Par ailleurs, on relèvera également que, quasiment à la même date, la Cour administrative d’appel de Lyon a jugé dans le même sens que le changement d’affectation d’une fonctionnaire pour des motifs tenant à son état de santé constitue une mesure d’ordre intérieur insusceptible de recours, quand bien même la nouvelle affectation avait été décidée sur un poste dont l’aménagement n’était pas encore définitivement arrêté. La Cour relève, là encore, que le changement d’affectation en cause n’entraînait aucune incidence sur la rémunération et la carrière de la requérante (CAA de LYON, 14 octobre 2021, n° 19LY02882).

Les changements d’affectation qui ne portent pas atteinte aux droits et prérogatives du fonctionnaire, ni n’emportent de perte de responsabilités ou de rémunération, demeurent donc en dehors de la sphère contentieuse, peu important les considérations liées à l’état de santé qui en seraient à l’origine.

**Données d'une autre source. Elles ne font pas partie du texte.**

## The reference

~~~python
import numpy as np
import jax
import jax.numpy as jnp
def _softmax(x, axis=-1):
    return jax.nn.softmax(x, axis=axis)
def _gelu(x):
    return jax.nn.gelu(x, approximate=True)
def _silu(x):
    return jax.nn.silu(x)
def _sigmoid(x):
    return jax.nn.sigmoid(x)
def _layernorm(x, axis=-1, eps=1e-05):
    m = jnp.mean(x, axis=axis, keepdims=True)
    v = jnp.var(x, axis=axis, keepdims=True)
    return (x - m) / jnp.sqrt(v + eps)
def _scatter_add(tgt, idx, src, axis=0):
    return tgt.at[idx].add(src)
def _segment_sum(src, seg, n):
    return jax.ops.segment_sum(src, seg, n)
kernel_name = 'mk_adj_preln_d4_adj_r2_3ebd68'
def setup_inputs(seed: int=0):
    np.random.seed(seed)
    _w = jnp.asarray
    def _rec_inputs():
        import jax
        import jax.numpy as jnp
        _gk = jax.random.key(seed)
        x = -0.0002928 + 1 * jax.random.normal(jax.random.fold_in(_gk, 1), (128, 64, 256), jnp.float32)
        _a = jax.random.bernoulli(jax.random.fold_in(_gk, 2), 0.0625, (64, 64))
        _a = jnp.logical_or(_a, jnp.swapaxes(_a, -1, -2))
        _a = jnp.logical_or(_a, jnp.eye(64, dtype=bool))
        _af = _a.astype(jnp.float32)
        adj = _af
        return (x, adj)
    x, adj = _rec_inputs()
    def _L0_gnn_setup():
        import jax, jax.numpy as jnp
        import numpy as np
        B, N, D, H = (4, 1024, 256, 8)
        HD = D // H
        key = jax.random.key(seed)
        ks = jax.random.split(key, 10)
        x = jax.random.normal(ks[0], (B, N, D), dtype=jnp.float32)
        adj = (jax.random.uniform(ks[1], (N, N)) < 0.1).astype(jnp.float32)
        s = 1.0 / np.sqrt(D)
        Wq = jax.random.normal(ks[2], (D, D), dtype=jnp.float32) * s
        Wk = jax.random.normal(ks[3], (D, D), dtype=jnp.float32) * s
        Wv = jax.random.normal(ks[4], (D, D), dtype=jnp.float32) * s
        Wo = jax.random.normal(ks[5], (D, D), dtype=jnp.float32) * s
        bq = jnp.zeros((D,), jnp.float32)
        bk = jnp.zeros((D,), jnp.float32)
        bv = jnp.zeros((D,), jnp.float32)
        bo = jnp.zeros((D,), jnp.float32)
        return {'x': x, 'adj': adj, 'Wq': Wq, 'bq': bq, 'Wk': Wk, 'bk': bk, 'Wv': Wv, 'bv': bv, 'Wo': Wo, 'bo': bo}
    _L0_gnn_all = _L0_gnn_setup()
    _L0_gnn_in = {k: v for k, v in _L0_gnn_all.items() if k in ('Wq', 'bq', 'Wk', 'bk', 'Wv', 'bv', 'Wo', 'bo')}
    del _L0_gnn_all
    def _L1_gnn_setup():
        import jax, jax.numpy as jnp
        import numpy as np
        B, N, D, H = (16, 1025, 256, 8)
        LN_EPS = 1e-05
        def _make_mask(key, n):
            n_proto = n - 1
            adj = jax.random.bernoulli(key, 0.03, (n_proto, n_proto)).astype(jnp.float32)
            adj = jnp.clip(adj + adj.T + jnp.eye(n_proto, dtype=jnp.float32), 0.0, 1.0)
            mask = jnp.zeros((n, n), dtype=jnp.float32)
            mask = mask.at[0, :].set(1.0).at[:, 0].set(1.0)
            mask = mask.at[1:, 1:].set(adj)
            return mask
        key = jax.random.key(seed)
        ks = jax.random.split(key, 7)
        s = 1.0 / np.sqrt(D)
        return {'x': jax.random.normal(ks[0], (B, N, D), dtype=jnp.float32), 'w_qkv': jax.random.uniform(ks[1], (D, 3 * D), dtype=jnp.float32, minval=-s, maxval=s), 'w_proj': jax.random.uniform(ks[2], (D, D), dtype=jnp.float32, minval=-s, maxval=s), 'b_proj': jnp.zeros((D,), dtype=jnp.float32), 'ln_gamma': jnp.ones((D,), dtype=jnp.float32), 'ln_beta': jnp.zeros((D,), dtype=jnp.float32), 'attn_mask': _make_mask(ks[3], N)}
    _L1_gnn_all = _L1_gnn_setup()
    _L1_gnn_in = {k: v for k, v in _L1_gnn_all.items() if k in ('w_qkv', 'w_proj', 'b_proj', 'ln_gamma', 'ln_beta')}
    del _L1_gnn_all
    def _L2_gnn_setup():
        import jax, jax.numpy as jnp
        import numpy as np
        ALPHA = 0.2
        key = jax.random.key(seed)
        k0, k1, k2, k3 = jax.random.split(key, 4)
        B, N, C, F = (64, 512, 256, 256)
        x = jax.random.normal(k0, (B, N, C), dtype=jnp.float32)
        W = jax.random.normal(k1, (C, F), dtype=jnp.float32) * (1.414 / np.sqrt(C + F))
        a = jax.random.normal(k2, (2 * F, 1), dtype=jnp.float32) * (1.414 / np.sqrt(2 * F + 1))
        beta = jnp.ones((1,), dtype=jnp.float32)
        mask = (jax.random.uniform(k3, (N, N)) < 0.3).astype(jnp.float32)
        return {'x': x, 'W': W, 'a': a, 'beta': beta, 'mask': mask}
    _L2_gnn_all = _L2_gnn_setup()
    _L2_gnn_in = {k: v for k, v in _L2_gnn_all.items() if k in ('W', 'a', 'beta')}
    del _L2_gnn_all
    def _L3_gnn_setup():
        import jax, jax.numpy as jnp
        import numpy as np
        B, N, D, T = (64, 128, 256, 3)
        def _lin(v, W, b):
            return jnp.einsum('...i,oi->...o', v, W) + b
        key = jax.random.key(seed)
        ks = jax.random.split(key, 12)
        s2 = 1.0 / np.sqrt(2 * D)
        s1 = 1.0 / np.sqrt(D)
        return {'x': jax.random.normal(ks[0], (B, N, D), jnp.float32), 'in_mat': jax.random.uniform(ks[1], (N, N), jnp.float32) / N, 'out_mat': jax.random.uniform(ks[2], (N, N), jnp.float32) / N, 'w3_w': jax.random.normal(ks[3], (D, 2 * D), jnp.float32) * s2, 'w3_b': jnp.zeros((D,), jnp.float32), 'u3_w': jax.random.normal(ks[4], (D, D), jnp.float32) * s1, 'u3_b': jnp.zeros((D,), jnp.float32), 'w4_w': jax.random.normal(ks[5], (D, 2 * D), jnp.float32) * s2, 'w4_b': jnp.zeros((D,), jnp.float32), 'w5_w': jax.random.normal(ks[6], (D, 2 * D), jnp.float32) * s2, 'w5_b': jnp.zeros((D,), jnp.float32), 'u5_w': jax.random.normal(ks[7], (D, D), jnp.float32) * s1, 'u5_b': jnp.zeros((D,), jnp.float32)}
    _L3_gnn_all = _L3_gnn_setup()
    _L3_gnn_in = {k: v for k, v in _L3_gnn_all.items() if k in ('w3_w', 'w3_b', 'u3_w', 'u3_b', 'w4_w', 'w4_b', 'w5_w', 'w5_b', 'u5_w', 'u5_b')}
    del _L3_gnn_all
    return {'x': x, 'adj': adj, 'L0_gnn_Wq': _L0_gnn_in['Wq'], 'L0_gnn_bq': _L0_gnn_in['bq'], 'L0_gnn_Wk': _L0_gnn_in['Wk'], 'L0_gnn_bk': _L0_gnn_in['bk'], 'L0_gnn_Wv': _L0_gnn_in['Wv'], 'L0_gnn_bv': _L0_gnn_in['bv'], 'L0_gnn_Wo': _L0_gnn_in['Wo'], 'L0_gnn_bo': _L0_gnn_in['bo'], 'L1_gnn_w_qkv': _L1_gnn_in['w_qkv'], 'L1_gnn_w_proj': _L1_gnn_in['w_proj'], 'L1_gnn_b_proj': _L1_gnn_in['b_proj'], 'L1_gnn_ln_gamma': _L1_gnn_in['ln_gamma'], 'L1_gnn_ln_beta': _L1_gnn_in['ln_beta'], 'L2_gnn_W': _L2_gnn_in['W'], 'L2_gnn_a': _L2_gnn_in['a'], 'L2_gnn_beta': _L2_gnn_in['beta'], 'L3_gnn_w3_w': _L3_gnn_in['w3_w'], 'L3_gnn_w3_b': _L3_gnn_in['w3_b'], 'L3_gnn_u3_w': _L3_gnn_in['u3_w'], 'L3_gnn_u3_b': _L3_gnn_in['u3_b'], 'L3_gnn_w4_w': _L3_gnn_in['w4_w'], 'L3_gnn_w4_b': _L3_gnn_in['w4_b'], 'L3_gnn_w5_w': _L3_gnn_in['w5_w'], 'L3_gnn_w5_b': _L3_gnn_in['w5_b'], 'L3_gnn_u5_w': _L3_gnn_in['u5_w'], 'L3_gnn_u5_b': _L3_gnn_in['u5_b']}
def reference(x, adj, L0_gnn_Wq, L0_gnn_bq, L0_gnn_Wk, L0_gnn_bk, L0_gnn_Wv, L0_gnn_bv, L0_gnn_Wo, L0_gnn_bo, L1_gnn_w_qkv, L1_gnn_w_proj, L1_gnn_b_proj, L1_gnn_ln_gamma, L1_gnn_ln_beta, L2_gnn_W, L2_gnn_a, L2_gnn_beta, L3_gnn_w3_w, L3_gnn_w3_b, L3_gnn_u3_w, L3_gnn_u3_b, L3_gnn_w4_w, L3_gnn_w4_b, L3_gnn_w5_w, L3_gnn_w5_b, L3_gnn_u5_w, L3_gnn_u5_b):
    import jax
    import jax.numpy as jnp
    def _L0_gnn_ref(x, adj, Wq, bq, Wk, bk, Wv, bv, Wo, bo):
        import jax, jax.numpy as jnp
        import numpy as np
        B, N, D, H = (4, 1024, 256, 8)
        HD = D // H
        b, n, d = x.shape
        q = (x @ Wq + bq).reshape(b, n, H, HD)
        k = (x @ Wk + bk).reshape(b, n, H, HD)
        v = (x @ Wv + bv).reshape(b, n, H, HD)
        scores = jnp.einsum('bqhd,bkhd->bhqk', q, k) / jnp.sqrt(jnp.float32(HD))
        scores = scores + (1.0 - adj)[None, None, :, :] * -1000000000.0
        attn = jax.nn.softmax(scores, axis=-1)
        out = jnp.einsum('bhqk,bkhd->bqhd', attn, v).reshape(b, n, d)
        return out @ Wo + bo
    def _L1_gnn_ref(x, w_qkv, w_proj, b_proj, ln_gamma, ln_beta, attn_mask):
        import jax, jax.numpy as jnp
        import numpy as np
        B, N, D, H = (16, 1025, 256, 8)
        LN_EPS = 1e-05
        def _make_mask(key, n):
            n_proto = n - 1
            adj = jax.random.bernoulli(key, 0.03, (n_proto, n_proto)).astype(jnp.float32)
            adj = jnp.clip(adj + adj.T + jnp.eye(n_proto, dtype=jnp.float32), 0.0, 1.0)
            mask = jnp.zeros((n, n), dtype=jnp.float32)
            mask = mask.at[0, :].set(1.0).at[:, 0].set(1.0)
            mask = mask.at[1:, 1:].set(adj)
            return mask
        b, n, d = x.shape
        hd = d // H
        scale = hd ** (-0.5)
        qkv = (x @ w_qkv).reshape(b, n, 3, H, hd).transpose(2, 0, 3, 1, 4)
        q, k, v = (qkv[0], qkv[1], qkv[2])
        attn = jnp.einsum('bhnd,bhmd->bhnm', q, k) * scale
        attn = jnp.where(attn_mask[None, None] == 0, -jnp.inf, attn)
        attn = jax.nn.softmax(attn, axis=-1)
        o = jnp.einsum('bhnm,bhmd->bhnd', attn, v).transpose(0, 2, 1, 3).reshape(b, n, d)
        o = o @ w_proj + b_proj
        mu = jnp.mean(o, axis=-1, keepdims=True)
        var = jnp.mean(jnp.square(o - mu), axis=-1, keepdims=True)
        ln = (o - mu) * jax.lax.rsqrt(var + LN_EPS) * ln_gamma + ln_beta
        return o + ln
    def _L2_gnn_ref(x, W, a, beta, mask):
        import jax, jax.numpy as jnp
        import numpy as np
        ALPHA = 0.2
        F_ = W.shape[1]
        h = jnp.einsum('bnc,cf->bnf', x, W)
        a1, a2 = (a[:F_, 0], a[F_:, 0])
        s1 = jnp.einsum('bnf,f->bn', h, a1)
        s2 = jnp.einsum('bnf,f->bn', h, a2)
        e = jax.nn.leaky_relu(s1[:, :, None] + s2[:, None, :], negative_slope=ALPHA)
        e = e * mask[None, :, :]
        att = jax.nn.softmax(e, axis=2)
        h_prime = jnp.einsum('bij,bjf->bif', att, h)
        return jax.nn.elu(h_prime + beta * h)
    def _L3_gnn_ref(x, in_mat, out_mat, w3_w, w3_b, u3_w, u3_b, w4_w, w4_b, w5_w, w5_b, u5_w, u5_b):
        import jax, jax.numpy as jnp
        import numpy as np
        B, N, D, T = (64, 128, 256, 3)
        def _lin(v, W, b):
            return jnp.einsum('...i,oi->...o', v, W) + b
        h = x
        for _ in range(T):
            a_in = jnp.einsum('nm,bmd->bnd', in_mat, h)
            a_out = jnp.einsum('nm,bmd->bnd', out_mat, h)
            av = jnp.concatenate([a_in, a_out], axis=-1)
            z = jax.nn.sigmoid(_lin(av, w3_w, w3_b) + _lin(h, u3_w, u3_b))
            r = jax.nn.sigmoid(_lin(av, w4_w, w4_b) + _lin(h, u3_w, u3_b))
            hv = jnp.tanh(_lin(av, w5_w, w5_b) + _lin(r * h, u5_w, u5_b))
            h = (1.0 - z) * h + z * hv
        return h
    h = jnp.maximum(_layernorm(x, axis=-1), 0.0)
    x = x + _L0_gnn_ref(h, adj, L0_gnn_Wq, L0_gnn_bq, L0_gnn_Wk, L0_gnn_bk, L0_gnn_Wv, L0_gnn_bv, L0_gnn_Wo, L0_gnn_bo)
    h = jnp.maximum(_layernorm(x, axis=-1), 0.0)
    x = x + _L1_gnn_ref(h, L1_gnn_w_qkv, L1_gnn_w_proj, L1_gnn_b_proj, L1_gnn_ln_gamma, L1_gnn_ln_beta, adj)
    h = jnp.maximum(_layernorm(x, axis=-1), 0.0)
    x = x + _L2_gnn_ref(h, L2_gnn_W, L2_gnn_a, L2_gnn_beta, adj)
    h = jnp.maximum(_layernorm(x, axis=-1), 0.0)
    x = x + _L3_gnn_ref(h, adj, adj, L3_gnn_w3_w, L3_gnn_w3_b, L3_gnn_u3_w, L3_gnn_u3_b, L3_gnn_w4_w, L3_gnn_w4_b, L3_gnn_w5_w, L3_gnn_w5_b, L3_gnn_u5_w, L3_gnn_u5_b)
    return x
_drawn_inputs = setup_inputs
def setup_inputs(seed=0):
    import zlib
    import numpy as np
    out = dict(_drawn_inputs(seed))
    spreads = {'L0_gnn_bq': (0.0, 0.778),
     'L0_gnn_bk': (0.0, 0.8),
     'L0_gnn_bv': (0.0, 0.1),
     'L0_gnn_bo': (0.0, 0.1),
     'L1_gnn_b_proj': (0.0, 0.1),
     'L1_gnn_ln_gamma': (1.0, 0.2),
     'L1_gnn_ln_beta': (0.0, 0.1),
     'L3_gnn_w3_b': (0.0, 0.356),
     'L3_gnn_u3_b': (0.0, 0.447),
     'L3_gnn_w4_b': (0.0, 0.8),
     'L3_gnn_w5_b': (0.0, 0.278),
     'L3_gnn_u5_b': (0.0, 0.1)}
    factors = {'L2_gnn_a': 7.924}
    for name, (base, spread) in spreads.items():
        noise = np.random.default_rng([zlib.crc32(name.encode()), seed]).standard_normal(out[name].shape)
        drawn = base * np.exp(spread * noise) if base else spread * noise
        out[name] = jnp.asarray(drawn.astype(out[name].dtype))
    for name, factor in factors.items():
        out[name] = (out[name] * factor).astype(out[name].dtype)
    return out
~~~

On peut se demander si la portée de ces décisions n’implique pas, plus largement, un « recadrage » des contestations qu’un requérant est recevable à soulever lorsqu’il attaque un changement d’affectation. En effet, si la question est de porter le litige sur le terrain d’un nouvel examen de son état de santé, le recours apparaît comme étant mal dirigé. Et pour cause, les contestations afférentes à l’état de santé du fonctionnaire nous semblent devoir prioritairement être formées devant les instances médicales compétentes ou, le cas échéant, contre les décisions individuelles tirant spécifiquement les conséquences statutaires d’un état de santé donné (congé maladie, reclassement, décisions sur l’aptitude physique, etc.). A l’inverse, ces contestations n’ont pas nécessairement lieu d’être à l’occasion d’un recours contre un changement d’affectation qui ne fait que tirer les conséquences, en termes d’organisation du service, de l’aptitude physique du fonctionnaire qui a souvent déjà été tranchée au préalable.